Uber Debuts Its First Fleet of Driverless Cars in Pittsburgh

* Not actually driverless.

"Uber’s Pittsburgh fleet, which will be supervised by humans in the driver’s seat...The two companies signed a pact earlier this year to spend $300 million to develop a fully autonomous car that will be ready for the road by 2021."
 
You didn't think Elon was going to be all over this kind of stuff? It feels a lot like 'preparation' for making the merger seamless. By the time it happens Solar City might very well have a very Tesla-like look and feel, inside and out.

Elon, I'm sure will do the right thing at all times.

SCTY management, not so much. Musk does not have as much control in SCTY as he does in Tesla until after this merger is done, but the fact that leadership seems to be doing a significant change to their old business practices makes me believe that Elon's vision will take complete control of SCTY.

So yes, this event is a singular turning moment in my perception of the Tesla-SCTY deal and its prospects going forward.
 
Lots of discussion going on about this:
AP 2.0 ready ?

I am aware that Eletrek (sp?) has reported room for three cameras with three different fields of view. But this prompts my speculation: what if the breakthrough Elon talks about is stereoscopic vision with very high resolution and analysis? Is this a substitute for lidar?

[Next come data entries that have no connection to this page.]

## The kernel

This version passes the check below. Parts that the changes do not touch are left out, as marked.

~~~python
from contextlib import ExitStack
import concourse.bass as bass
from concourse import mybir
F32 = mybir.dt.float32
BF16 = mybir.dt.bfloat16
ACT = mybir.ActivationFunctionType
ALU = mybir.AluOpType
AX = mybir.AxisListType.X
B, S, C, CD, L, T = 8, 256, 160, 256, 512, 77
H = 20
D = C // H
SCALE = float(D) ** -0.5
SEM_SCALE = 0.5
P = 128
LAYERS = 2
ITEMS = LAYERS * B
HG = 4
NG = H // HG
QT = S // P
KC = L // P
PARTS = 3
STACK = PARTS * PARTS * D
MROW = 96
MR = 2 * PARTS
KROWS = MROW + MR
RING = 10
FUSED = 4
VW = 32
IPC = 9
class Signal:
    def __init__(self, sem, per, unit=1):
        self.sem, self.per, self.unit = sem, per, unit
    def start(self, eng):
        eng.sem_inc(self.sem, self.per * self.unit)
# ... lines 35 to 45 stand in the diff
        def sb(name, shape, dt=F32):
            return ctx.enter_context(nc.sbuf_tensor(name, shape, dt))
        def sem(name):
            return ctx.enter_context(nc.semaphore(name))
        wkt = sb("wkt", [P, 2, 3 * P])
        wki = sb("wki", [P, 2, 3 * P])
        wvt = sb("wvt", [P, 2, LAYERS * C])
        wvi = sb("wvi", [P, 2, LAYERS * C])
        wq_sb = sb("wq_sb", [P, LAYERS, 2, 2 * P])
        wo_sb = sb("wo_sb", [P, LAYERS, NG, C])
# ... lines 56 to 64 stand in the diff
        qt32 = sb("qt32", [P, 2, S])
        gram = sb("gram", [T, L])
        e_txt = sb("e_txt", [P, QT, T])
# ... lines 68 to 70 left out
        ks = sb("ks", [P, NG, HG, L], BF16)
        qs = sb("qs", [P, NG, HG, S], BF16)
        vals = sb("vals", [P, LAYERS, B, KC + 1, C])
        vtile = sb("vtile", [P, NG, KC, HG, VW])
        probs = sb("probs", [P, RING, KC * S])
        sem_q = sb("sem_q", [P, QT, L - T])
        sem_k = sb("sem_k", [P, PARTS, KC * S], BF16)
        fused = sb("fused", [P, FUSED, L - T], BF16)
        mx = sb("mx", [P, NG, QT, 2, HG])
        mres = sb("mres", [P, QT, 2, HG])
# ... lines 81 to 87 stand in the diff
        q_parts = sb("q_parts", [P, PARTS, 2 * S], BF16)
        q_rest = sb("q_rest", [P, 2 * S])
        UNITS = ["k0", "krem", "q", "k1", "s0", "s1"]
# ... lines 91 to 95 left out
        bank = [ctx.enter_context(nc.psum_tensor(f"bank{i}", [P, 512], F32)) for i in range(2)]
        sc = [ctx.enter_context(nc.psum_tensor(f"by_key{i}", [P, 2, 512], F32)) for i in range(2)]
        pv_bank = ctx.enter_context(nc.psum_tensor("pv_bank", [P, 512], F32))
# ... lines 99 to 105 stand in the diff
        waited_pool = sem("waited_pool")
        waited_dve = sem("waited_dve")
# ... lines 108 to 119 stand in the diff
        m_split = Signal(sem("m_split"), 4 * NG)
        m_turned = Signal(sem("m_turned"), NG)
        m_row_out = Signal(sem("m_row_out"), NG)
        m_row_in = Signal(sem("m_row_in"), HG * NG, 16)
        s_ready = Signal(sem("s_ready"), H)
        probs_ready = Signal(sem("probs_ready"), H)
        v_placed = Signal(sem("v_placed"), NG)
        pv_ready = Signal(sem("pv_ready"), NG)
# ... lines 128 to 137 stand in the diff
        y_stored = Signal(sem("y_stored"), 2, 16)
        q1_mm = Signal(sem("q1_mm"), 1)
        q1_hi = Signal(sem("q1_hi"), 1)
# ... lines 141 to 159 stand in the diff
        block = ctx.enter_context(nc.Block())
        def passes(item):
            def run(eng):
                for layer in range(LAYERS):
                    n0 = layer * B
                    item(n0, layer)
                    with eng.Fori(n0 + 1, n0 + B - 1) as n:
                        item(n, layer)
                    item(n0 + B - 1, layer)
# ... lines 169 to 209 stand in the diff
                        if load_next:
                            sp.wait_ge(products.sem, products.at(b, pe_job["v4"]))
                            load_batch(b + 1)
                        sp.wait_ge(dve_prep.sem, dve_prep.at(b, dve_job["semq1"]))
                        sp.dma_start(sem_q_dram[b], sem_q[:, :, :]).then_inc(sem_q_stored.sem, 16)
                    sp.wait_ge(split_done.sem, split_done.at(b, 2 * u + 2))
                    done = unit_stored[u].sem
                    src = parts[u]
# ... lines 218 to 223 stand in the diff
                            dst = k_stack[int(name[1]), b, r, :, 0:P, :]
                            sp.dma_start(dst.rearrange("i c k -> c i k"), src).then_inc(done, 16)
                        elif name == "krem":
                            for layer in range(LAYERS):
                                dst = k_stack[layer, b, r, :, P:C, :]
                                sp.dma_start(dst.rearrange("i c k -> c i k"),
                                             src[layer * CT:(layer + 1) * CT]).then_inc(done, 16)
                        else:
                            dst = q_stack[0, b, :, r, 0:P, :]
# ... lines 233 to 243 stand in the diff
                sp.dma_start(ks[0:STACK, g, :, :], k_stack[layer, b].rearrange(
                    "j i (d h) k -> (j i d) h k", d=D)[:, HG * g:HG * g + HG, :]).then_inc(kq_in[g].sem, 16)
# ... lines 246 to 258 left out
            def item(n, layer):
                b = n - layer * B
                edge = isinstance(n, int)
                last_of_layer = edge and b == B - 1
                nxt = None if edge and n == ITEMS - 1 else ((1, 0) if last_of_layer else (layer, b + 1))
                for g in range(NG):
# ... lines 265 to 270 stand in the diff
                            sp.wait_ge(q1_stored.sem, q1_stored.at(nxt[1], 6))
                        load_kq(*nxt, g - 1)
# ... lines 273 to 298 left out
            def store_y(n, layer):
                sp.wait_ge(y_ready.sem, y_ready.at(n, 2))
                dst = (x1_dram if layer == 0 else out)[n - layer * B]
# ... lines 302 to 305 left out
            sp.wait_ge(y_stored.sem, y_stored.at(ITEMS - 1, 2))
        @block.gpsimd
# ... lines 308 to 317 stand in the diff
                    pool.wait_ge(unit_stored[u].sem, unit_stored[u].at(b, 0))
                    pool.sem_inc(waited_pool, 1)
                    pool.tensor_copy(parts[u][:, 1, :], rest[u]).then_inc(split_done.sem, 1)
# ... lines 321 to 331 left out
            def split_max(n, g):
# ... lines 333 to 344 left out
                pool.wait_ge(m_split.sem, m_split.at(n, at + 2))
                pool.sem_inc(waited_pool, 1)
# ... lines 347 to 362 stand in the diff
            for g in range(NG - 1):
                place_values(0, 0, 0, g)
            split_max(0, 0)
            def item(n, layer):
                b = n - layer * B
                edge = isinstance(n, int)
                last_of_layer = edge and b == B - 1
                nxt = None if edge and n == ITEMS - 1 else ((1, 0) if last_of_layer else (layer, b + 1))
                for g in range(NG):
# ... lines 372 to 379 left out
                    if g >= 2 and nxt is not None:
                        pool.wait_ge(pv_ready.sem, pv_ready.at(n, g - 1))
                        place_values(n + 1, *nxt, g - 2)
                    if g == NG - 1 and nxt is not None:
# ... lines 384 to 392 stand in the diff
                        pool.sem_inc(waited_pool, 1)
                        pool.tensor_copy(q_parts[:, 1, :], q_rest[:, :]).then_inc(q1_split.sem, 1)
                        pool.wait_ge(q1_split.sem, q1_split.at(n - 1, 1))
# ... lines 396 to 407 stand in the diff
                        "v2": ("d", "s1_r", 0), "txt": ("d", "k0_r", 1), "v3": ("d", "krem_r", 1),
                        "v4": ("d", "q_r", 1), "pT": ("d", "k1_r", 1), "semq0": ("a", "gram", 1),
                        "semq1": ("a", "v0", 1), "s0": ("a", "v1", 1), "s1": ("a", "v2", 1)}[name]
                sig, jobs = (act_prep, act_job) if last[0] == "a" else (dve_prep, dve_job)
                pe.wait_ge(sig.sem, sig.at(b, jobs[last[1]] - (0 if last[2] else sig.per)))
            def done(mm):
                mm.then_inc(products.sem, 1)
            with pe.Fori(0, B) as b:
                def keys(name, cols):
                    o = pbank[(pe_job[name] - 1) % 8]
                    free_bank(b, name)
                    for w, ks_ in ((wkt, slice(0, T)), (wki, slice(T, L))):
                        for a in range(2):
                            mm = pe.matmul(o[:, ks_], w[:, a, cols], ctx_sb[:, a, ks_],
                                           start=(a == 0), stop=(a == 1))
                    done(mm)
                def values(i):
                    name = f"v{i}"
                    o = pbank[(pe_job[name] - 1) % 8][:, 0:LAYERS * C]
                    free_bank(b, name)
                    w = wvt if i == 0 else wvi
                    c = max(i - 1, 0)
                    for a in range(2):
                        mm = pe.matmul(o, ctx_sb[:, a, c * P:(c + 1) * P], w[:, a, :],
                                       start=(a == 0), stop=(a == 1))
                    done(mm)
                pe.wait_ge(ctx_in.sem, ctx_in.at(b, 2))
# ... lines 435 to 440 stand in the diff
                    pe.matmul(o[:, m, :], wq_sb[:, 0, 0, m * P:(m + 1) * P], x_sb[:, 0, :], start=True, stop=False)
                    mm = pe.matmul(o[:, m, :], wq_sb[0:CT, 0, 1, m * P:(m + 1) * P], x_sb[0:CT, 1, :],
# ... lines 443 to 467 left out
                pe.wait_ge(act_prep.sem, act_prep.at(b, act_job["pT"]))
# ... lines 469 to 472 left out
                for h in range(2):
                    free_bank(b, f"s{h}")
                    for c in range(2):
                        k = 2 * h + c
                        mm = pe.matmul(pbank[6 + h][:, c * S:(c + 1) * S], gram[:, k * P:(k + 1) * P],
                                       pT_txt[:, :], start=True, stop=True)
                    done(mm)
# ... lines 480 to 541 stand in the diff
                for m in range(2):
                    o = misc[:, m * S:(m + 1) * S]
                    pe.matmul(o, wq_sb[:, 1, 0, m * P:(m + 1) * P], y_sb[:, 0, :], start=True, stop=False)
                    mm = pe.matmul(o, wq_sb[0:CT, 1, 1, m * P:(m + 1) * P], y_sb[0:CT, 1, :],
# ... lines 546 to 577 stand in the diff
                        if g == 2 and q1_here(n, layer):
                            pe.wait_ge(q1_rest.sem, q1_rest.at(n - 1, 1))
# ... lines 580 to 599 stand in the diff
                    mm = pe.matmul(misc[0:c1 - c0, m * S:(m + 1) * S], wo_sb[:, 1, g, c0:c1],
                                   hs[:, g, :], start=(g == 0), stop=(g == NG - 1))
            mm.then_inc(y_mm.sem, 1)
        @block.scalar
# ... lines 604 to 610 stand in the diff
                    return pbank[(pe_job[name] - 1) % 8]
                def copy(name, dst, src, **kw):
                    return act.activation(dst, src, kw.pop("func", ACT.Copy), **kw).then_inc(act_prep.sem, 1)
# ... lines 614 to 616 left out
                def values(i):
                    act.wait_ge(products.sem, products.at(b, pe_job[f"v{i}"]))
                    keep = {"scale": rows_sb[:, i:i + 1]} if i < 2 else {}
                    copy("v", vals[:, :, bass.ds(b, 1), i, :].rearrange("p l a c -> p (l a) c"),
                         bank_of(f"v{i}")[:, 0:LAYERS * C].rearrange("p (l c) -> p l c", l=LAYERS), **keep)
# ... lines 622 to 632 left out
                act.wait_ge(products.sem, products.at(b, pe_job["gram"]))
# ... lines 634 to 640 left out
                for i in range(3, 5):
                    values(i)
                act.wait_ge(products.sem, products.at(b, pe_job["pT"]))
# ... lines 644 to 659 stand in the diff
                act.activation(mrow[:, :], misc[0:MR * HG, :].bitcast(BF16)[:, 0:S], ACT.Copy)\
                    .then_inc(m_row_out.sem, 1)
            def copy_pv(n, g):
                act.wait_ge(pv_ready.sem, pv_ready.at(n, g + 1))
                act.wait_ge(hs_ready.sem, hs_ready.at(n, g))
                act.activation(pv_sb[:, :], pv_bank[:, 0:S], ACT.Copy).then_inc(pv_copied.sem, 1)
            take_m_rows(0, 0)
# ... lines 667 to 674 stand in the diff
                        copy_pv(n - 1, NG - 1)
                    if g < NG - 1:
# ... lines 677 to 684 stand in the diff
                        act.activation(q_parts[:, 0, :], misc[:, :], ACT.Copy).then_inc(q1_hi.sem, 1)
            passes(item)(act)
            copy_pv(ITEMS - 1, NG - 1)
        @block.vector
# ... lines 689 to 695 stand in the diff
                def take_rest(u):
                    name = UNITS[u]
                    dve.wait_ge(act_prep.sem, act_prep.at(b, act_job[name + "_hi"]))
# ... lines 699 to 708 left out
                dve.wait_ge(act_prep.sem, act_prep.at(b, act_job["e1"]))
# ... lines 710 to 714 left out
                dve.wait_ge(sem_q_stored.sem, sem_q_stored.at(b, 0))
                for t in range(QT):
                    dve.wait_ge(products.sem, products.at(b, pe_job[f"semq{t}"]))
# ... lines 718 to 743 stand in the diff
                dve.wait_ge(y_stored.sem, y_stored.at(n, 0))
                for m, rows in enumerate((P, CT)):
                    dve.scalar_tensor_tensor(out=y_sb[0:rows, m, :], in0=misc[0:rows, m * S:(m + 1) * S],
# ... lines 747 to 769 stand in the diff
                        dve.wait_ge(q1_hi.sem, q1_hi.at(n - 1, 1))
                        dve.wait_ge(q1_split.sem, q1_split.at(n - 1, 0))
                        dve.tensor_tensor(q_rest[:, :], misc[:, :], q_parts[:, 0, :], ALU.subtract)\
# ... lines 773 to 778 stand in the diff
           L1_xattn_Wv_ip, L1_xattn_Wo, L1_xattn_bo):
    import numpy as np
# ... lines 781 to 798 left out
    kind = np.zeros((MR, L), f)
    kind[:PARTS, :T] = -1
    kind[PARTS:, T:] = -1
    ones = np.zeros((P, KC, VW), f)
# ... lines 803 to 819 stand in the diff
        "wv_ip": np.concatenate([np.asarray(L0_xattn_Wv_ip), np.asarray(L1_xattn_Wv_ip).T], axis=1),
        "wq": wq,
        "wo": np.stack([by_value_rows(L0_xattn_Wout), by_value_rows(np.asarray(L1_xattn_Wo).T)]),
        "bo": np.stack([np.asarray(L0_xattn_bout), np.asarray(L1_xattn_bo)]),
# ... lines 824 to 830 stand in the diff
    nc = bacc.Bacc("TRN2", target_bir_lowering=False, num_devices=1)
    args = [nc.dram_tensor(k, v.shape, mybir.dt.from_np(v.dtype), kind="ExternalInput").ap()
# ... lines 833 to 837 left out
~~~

Admittedly, I'm way out of my technical depth here.

Just speculation.
 
I am new to following Tesla, as I have just started building a position in the stock in the last few months, and am too cheap to buy their cars, which I covet. I have enjoyed learning everything I can about the company, and think I may be a little too excited about their prospects to really be making rational investment decisions. I have just recently discovered these forums and have been enjoying reading them. I mostly agree with the prevailing bullish thinking on this forum. Here is my 2 cents on a couple minor points. I look forward to following this forum.

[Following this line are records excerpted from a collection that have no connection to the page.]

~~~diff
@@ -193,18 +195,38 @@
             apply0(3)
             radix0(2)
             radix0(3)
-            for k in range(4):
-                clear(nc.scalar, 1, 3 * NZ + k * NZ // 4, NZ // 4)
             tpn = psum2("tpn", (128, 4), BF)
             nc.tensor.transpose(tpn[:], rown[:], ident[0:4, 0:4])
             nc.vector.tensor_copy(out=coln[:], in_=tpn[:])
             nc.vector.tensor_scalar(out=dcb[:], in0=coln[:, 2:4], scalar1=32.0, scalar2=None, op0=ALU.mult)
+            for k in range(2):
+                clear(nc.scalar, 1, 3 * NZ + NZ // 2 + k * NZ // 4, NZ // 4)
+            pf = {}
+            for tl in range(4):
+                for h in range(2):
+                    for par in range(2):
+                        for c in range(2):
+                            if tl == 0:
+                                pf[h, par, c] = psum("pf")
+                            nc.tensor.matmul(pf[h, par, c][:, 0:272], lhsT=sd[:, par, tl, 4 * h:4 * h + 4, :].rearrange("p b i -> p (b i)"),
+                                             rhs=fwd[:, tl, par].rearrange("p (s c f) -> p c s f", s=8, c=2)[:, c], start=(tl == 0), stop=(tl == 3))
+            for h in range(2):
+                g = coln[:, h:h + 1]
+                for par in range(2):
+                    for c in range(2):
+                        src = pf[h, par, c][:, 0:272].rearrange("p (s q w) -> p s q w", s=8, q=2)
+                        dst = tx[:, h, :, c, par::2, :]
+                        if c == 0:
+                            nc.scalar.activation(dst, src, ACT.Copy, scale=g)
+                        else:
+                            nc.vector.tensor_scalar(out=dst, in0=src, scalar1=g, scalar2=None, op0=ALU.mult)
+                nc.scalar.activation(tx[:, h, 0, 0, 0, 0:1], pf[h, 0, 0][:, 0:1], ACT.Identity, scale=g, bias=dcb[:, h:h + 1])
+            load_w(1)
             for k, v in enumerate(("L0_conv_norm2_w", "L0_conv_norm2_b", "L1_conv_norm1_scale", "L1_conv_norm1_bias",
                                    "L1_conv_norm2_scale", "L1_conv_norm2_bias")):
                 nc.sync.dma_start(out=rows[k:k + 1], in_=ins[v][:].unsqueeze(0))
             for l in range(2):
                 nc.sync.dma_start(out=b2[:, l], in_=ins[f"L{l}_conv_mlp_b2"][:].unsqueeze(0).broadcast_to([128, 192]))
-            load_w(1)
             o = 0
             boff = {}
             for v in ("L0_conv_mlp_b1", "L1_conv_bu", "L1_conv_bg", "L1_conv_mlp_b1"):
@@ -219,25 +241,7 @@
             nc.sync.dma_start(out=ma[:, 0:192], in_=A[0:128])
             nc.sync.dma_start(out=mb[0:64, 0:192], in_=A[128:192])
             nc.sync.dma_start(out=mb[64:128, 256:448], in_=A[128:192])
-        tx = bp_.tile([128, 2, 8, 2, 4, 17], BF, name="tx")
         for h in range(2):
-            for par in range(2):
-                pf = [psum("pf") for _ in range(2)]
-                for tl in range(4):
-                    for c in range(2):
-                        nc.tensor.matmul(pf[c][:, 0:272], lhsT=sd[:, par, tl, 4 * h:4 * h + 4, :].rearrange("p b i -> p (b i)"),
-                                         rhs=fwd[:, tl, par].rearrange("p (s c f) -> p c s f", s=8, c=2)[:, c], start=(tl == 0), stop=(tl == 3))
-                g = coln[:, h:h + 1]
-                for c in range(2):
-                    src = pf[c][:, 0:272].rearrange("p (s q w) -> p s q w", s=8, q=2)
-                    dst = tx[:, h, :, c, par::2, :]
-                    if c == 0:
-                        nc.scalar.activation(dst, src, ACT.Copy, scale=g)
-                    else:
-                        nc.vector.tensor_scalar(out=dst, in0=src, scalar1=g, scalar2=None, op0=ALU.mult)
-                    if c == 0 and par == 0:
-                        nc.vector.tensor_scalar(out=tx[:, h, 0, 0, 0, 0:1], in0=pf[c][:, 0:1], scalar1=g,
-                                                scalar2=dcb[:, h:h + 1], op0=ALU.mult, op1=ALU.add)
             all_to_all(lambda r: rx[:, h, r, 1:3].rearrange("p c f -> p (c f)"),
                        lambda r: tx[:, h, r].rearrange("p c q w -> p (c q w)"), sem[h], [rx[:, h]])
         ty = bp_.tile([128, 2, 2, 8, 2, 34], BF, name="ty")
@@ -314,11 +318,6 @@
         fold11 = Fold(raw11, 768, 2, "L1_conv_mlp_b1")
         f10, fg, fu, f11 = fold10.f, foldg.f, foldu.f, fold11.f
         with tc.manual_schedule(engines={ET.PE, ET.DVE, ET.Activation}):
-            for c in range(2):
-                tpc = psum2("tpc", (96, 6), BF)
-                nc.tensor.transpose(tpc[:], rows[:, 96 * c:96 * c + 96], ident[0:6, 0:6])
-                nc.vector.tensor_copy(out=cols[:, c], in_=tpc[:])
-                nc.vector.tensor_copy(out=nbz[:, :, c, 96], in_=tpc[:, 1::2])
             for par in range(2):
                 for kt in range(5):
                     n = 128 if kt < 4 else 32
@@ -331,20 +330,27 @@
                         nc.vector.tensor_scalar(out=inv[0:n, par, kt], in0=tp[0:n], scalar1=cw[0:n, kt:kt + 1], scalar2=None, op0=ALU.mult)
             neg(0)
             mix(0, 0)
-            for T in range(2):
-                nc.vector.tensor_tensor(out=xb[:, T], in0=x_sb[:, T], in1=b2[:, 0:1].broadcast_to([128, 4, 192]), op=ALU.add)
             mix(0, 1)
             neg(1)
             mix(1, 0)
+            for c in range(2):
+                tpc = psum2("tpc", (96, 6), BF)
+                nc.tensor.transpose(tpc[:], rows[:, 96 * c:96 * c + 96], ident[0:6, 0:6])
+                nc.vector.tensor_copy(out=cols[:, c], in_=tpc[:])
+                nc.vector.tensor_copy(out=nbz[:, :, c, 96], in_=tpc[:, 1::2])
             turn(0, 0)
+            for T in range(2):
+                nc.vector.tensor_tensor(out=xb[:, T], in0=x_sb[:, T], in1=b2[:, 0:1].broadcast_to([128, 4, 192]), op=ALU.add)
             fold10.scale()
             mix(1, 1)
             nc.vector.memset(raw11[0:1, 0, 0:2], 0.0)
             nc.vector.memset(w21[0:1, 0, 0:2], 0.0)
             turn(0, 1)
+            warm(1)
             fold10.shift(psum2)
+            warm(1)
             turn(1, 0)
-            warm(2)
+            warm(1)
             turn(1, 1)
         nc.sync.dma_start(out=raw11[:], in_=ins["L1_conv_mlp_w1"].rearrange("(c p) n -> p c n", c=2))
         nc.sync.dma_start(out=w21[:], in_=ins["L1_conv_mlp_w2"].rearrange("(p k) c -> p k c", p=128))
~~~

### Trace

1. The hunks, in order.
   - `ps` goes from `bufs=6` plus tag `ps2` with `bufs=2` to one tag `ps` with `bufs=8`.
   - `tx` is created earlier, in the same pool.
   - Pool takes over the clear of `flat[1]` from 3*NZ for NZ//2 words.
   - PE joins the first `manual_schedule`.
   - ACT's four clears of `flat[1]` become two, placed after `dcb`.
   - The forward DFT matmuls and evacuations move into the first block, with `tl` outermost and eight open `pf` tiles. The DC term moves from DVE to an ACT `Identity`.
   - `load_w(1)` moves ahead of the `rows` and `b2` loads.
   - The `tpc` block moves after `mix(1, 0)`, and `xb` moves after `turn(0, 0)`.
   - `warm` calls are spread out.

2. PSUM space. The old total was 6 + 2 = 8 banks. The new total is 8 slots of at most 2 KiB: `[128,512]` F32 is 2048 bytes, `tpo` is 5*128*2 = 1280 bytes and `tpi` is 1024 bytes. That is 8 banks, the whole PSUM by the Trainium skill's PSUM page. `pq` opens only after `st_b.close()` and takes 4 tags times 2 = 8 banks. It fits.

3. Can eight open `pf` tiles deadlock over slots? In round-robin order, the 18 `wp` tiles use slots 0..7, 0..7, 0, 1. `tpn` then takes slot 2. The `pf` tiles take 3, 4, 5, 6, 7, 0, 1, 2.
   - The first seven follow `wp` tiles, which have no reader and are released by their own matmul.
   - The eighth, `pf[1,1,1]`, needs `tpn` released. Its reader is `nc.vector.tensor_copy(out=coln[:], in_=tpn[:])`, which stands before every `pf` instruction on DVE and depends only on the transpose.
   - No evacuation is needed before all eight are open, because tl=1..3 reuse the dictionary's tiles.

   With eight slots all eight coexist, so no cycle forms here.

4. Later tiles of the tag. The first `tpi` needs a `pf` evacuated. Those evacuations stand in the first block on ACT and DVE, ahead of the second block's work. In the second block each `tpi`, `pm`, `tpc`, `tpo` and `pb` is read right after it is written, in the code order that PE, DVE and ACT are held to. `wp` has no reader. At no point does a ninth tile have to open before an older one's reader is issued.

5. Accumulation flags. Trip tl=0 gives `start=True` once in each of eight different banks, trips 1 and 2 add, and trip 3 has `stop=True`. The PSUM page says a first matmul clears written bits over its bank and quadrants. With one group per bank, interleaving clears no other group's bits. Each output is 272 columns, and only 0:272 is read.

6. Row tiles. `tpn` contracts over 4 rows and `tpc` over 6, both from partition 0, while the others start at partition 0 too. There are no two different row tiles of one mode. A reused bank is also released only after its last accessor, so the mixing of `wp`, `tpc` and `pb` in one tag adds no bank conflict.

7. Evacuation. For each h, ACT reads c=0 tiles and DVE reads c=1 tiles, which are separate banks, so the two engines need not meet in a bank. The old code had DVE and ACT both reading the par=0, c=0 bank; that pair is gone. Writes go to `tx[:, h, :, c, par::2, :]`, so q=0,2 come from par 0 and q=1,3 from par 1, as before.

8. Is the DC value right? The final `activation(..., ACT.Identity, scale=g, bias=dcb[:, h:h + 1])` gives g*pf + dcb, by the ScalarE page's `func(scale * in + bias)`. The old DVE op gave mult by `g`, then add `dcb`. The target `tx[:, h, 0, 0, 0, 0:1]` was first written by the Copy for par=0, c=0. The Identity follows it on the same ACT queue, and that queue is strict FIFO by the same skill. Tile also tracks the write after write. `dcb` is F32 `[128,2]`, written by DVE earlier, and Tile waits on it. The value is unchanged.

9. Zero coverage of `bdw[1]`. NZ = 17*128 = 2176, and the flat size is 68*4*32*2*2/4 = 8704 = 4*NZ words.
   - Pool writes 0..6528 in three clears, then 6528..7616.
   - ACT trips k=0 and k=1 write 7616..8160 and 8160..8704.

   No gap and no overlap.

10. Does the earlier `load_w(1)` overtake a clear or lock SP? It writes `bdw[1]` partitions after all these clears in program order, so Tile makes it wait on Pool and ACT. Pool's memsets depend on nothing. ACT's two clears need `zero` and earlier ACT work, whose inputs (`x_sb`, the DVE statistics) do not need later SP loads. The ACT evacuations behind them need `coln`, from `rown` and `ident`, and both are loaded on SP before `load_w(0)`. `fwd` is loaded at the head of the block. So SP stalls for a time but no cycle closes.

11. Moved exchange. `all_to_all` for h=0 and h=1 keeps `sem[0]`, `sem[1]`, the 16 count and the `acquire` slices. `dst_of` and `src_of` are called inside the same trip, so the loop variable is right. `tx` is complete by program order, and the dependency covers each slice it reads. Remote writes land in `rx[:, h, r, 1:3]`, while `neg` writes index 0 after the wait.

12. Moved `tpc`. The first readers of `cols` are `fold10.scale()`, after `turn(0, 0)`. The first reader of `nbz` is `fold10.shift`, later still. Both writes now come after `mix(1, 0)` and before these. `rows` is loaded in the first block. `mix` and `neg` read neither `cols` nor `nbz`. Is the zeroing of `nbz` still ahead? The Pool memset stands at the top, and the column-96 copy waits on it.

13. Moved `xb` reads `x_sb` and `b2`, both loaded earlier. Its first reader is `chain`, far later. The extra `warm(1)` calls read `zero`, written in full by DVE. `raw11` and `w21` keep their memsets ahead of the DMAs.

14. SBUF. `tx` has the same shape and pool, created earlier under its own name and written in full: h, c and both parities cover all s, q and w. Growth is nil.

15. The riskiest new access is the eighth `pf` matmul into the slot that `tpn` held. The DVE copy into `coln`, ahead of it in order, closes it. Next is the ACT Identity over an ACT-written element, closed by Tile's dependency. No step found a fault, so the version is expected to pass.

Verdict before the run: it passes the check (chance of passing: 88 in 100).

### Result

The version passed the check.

1. I think the " ICE dealers make all their money on service" bullish argument is a total red herring that I have seen in many places. This may have been true at some point in the past, but modern ICE powertrains are very reliable during the period when people are likely to be bringing them to the dealer. In terms of non powertrain problems, BEV's should have just as many of those on average as ICE cars. I don't think oil changes are a major profit center for car dealers, other than getting people into to dealership to sell them other stuff. There are plenty of reasons dealerships are horrible, but I don't think the service center revenue is really a big advantage. At some point in the future, the service thing could be more on an issue in a fully autonomous car for hire, high use, millage world, where electric would probably shine.

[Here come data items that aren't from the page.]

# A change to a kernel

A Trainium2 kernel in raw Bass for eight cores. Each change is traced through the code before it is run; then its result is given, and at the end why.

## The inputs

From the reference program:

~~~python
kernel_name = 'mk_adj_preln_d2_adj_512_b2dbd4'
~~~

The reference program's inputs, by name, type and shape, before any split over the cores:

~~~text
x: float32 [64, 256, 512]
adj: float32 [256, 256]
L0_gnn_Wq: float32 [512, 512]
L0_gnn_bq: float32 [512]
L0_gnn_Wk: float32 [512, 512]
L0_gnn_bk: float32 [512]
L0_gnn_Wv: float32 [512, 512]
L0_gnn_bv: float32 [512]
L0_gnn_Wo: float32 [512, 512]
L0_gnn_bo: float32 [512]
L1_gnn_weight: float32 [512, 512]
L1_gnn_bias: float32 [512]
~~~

2. I think too much time is spent focusing on competition with Ford and GM cars. I feel that these companies spiritually gave up on cars decades ago, have been on "autopilot" ever since. They have such a brand image problem at this point that they could come out with the worlds best car by far (Not likely) and I still don't think it would sell that great because of the inferior brand image. I feel people are dramatically underestimating the value of the brand that Tesla is creating. For now I think all the focus should be on the German and Japanese companies, who at least have a chance of competing in cars if they were to get their act together. My hope, and the time I think it really gets real for the domestic companies is that they will get the batteries cheap enough, that when they come out with the truck it is much more Ford Raptor killer, than aerodynamic El Camino reboot. If they could get the batteries cheap enough to not have to worry about aerodynamics, offload tires, etc, the domestic companies will be done. Why not drive around in huge trucks if they could be powered with renewable/cheap energy, and they could park themselves? It is going to be great! I can't wait.
 
I am aware that Eletrek (sp?) has reported room for three cameras with three different fields of view. But this prompts my speculation: what if the breakthrough Elon talks about is stereoscopic vision with very high resolution and analysis? Is this a substitute for lidar?

Admittedly, I'm way out of my technical depth here.

Just speculation.

Elon is opposed to Lidar. Elon wants to use multiple radars around the car (along with 3 forward cameras)
 
Elon is opposed to Lidar. Elon wants to use multiple radars around the car (along with 3 forward cameras)

I know. but in theory could such number crunching to determine, say, the exact distance of that particular stop sign, and compare with the location of an approaching car to determine if it is slowing or not, using only two or more cameras to give the Tesla information similar to what we perceive. My understanding is that lidar is using light the way radar works. Why not incorporate that into a visual field similar to ours when we can measure depth and motions so much better with two eyes rather than one when we were merely psyclops (joke).
 
With three cameras of differing fields, couldn't this with the appropriate software (and perhaps cloud computing) be a substitute for lidar within the various fields of vision? No rotating, expensive gizmos to get a 360 degree "paint?" Certainly VR technology could be applied for this purpose, but in reverse.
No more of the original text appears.